На всех официальных обедах представителей четырех сторон обязательно подаются спиртные напитки. В 1960—1970-х годах советская сторона неоднократно в одностороннем порядке предпринимала попытки прекратить подачу спиртных напитков, однако это вызвало негативную реакцию западных сторон. Они стали устраивать сепаратные приемы без приглашения советских представителей, их официальные лица стали отказываться от присутствия на церемониях, проводимых советской стороной. По этим причинам мы были вынуждены возобновить подачу спиртных напитков.

После принятия в 1985 году постановления “О мерах по борьбе с пьянством и алкоголизмом” возникла довольно двусмысленная ситуация, и нам пришлось обратиться за разъяснениями к начальнику Генерального штаба Маршалу Советского Союза Ахромееву. В соответствии с нашим запросом он дал указание сохранить устоявшиеся традиции, и мы получили право поставлять в свои месяцы председательствования 5 бутылок коньяка, 15 — водки, 20 — сухого красного и 25 — сухого белого вина, а также 60 бутылок пива.

Но за последнее время цены заметно выросли, и у нас возникли серьезные трудности с приобретением спиртных напитков в прежних объемах.

Есть проблемы и с транспортом. В нашем распоряжении всего одна “Волга”, один РАФ, и одни “жигули”. Расход километража этих машин так велик, что они часто выходят из строя, не говоря уже о том, что их внешний вид не соответствует требованиям, предъявляемым к правительственным машинам, — и это вызывает нелестные отзывы со стороны представителей западных сторон».

Была в этой сверхзакрытой и сверхохраняемой тюрьме еще одна серьезная проблема, о которой как-то неловко говорить. Эта проблема — воровство.

В соответствии с известным нам «Приложением № 9», те вещи Гесса, которые после его смерти могли быть использованы в качестве сувениров, в том числе форма пилота люфтваффе и некоторые документы, надлежало уничтожить. А вот его личные вещи — часы, карманный фонарик, портсигар — полагалось передать семье. Так вот еще в августе 1986 года, то есть за год до самоубийства Гесса, выяснилось, что почти все его вещи бесследно исчезли. Пропали: китель, ботинки, пилотка и шлем летчика люфтваффе, пропала его печать с монограммой, пропал портсигар. Были похищены наручные и карманные часы, фонарик, стеклянный флакон и даже коробка с его золотыми коронками.
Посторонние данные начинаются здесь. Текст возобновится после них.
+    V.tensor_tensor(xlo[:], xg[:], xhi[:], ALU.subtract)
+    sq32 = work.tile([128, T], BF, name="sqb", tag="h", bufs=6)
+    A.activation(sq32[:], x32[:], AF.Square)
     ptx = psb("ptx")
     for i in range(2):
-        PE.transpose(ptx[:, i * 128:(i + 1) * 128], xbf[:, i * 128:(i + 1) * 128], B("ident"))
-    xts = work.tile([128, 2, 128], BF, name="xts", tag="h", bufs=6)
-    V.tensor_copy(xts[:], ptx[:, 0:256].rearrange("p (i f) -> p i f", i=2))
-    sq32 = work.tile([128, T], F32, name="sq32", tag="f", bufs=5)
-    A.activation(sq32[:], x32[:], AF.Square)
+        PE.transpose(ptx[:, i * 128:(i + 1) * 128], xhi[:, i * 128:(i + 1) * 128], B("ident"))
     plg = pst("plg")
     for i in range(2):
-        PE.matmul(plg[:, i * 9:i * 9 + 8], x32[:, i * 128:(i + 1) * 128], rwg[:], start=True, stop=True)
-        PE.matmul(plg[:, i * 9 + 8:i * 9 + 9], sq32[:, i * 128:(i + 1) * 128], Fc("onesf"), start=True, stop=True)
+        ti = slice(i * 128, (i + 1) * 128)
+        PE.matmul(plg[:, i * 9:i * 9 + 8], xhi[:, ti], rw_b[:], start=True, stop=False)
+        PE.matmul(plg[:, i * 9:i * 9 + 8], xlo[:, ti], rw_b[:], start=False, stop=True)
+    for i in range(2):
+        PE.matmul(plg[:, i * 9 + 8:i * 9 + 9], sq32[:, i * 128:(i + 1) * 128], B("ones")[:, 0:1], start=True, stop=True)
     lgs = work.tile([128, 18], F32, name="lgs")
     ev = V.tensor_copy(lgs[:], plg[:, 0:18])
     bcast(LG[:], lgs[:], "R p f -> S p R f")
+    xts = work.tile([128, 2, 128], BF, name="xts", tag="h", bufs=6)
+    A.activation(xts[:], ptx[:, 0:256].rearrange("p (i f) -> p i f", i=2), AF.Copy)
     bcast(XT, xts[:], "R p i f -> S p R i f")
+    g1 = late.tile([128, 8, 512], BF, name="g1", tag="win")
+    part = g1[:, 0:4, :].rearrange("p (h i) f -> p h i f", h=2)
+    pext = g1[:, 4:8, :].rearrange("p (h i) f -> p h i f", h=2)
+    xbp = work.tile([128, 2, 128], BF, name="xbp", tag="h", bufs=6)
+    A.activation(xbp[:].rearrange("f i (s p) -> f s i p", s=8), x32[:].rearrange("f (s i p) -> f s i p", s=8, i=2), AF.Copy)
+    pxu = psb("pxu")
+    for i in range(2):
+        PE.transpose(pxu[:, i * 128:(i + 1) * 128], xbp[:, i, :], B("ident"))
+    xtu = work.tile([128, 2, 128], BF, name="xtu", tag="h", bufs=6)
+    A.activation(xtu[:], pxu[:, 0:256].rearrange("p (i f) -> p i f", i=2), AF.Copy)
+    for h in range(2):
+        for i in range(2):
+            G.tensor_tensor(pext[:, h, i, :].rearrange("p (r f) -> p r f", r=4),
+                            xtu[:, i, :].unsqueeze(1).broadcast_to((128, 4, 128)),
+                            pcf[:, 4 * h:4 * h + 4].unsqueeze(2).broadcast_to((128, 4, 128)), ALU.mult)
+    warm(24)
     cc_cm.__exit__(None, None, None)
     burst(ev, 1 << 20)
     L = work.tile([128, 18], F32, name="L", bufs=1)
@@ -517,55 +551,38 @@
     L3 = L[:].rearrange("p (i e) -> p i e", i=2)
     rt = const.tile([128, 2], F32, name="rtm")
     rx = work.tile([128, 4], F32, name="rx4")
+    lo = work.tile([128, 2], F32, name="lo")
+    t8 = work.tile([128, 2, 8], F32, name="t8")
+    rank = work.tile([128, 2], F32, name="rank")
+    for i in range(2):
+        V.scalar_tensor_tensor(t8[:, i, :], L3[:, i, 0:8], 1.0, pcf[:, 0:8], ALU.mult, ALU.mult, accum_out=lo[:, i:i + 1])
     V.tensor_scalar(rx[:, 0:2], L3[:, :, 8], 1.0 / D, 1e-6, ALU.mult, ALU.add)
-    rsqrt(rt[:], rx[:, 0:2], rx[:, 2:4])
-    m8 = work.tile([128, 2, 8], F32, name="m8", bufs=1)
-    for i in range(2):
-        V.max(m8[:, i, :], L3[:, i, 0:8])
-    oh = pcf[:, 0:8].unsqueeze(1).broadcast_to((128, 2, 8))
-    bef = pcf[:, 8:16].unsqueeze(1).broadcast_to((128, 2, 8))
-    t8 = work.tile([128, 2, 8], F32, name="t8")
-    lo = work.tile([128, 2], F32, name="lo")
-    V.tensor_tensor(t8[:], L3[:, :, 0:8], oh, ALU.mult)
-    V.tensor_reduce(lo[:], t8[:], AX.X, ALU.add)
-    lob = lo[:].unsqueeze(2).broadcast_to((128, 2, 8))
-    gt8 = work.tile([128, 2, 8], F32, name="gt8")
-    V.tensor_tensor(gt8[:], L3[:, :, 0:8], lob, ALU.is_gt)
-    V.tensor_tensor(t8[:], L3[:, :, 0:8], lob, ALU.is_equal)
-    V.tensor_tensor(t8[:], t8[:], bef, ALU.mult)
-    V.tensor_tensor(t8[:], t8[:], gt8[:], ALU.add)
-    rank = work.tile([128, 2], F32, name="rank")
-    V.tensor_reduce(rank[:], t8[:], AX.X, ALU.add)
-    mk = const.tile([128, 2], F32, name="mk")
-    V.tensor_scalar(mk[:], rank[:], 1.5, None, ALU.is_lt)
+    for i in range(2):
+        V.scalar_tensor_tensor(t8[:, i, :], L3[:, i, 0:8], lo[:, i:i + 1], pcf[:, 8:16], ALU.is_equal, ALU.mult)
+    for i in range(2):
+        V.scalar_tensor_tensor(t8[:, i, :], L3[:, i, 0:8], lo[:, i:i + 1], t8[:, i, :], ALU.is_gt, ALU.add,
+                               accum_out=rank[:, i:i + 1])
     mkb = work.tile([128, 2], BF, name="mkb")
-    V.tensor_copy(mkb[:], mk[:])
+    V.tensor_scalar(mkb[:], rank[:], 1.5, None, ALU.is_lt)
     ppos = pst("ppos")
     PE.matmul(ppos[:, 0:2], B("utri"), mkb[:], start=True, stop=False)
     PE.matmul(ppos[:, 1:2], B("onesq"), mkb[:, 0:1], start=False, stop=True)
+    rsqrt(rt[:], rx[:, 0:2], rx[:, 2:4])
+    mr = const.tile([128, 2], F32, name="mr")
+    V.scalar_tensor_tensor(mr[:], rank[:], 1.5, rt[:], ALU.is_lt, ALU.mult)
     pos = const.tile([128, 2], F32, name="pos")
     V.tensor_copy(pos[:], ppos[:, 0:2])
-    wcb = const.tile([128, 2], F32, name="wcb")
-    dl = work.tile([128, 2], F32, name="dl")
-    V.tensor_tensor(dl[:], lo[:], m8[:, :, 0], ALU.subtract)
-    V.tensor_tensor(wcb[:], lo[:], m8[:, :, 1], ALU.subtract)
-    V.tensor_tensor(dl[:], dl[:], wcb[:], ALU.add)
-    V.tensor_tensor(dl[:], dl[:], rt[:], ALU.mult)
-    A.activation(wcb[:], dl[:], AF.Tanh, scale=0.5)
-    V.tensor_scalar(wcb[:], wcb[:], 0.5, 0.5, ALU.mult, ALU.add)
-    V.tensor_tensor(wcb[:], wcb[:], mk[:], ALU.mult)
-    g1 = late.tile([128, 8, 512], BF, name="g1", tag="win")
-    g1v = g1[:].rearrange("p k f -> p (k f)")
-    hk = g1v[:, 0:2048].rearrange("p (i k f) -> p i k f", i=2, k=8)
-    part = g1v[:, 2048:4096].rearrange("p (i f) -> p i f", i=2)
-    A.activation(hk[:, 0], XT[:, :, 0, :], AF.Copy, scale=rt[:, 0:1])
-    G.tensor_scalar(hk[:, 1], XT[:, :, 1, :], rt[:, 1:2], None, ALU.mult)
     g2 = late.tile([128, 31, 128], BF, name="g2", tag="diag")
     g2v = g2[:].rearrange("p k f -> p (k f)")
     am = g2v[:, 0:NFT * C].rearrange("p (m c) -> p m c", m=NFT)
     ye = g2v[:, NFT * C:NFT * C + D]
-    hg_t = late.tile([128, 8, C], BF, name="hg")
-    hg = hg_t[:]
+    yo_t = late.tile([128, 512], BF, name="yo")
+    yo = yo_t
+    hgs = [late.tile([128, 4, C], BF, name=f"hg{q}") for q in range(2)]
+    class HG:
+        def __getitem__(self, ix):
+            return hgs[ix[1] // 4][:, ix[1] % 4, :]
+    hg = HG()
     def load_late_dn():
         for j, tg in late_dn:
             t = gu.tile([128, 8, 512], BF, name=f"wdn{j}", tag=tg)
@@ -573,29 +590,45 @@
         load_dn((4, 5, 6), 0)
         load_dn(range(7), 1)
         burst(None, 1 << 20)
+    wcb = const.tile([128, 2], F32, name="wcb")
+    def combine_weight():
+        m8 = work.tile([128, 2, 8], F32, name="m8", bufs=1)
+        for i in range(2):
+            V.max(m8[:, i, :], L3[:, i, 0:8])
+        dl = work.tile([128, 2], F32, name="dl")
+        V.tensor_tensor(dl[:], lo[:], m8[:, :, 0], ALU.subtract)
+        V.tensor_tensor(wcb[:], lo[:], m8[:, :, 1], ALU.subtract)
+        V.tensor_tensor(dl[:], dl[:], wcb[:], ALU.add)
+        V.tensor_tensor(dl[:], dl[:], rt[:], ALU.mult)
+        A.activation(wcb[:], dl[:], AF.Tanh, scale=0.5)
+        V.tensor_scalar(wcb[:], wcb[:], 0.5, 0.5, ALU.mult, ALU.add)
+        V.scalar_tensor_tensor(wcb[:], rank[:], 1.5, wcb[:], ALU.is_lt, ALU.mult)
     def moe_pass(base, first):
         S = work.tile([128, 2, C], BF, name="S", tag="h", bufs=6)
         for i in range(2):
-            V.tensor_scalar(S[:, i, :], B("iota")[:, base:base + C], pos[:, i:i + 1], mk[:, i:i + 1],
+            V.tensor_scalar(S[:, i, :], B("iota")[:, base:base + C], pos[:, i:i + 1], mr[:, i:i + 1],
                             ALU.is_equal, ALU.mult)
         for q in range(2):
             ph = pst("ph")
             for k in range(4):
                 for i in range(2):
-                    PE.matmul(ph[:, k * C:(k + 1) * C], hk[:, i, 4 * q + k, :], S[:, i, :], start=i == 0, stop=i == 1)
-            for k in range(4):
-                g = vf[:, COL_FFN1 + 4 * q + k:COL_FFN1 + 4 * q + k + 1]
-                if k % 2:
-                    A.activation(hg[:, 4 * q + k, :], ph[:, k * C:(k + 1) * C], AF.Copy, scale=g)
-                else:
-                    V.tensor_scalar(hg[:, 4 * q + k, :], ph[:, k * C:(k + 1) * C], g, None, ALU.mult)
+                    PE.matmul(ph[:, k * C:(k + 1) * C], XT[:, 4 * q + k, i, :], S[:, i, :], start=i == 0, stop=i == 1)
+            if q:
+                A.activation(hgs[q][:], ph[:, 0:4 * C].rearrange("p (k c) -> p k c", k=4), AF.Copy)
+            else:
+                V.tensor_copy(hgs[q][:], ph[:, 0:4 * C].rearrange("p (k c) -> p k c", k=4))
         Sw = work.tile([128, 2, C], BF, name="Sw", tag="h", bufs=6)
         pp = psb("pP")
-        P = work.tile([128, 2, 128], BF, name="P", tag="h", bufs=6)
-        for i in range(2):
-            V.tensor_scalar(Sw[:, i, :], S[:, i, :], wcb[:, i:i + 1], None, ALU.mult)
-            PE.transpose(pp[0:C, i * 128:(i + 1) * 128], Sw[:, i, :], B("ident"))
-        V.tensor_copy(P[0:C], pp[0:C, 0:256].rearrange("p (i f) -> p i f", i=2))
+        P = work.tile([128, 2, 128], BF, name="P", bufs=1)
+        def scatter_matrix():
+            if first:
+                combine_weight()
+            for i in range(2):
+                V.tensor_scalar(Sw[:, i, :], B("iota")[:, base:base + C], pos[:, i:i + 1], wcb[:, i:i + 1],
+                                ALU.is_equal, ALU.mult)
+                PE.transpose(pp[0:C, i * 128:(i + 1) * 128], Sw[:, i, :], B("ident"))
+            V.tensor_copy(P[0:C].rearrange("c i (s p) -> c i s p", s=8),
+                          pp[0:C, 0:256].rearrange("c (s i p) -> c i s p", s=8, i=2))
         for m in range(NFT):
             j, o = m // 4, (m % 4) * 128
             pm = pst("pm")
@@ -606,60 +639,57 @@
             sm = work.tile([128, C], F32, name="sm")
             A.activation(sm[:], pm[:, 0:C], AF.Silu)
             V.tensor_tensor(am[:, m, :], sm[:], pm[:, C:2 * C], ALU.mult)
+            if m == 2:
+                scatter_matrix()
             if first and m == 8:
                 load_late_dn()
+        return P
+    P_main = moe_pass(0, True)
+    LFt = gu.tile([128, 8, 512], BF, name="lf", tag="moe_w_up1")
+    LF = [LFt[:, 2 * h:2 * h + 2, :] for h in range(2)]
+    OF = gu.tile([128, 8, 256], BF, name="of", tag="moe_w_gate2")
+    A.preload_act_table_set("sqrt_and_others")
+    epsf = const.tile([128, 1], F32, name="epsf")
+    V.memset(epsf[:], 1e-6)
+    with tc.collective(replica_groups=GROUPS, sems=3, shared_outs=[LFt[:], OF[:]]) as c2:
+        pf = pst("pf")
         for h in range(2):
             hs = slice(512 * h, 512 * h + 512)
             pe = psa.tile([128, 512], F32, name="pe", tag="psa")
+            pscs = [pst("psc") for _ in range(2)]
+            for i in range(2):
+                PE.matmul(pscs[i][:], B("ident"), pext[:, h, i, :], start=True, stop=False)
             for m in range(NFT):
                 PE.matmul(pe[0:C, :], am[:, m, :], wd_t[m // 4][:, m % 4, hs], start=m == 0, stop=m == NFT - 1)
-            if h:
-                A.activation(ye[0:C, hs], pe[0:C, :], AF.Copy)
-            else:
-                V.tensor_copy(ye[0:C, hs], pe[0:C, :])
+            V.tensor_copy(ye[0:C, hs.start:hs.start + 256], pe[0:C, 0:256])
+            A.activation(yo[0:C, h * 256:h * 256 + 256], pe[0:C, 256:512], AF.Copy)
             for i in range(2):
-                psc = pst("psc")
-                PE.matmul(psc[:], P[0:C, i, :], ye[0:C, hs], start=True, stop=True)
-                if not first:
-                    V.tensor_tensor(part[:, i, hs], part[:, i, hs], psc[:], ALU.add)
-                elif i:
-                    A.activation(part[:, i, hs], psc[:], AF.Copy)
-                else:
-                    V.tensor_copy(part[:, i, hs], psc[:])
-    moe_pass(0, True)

Видимо, опасаясь, что будет разворовано и все остальное, руководство тюрьмы поспешно принимает решение уничтожить хоть что-нибудь. 18 ноября 1986 года в присутствии представителей четырех стран были уничтожены носки, платки, кальсоны, брюки, шляпы, кепки, куртки, майки, а также оловянная кружка и футляр для очков с маркировкой «VII». Иначе говоря, было уничтожено все, что могло хоть как-то напоминать о Рудольфе Гессе — «нацисте номер три». Заодно сожгли и пустые вещмешки с бирками всех бывших узников Шпандау.

Гесс об этом, скорее всего, не знал. Не исключено и другое: он об этой акции знал и, понимая, что делается все возможное и невозможное, чтобы стереть его имя из истории Третьего рейха, именно в это время решил напомнить о себе, так хлопнув дверью, чтобы об этом услышала вся Европа. Иначе говоря, он решил выбраться из Шпандау. Надежды на официальное освобождение уже не было — это Гесс понимал, но смириться с тихой кончиной в тюремной камере он не мог. Гесс должен был продемонстрировать несломленную силу духа и доказать, что хозяином ситуации всегда оставался он, «нацист номер три».
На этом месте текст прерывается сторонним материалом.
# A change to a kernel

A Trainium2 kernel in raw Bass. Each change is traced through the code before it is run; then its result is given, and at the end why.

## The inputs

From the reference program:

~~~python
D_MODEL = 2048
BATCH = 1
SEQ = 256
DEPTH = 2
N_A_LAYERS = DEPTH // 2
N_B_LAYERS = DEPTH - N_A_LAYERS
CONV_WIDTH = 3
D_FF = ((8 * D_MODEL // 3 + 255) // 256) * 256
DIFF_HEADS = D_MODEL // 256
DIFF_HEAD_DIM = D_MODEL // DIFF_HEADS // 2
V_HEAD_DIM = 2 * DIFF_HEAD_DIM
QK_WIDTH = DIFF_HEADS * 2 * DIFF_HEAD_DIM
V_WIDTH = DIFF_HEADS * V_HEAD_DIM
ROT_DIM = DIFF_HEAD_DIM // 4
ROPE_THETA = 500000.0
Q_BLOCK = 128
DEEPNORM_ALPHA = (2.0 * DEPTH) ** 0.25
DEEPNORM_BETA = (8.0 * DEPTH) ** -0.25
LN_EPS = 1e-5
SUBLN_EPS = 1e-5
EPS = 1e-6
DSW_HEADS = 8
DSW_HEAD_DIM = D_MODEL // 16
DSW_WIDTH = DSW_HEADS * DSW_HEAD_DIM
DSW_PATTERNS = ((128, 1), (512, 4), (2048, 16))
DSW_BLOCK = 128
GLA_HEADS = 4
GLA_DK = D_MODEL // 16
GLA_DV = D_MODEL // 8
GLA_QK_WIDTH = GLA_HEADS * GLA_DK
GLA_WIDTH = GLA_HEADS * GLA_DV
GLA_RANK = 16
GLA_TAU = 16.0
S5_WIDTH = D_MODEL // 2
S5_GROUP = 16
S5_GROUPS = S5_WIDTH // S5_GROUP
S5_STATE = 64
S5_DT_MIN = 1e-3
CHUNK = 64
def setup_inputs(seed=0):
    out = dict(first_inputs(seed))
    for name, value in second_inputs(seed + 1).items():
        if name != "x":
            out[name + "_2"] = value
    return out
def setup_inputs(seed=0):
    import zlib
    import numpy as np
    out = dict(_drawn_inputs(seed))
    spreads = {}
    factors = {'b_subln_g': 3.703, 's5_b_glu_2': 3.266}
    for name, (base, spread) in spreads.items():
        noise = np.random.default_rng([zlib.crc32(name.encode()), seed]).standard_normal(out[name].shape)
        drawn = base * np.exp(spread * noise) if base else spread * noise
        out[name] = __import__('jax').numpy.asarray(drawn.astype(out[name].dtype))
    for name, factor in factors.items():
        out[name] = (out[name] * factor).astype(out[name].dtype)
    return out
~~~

Кроме того, весь мир должен знать, что истинные нацисты сами принимают решение, когда им уходить из жизни: так сделал Гитлер, так сделал Геринг, так сделает и Гесс, последний законный преемник фюрера.

Чтобы усыпить бдительность охранников и надзирателей, Гесс начал вести себя образцово-показательно. Зная, что по инструкции надзиратель «должен быть постоянно настороже, чтобы пресечь попытки самоубийства заключенного», Гесс даже в пустяках старался упредить тот или иной шаг надзирателей. Скажем, перед выключением света на ночь у заключенного надо было отбирать очки—Гесс не ждал, когда об этом напомнят, и отдавал очки сам.

По той же инструкции надзиратель должен был присутствовать при посещении амбулатории и даже во время принятия ванны — Гесс первым напоминал об этом, и в конце концов добился того, что надзиратели стали следить за ним вполглаза. Точно так же он вел себя на прогулках.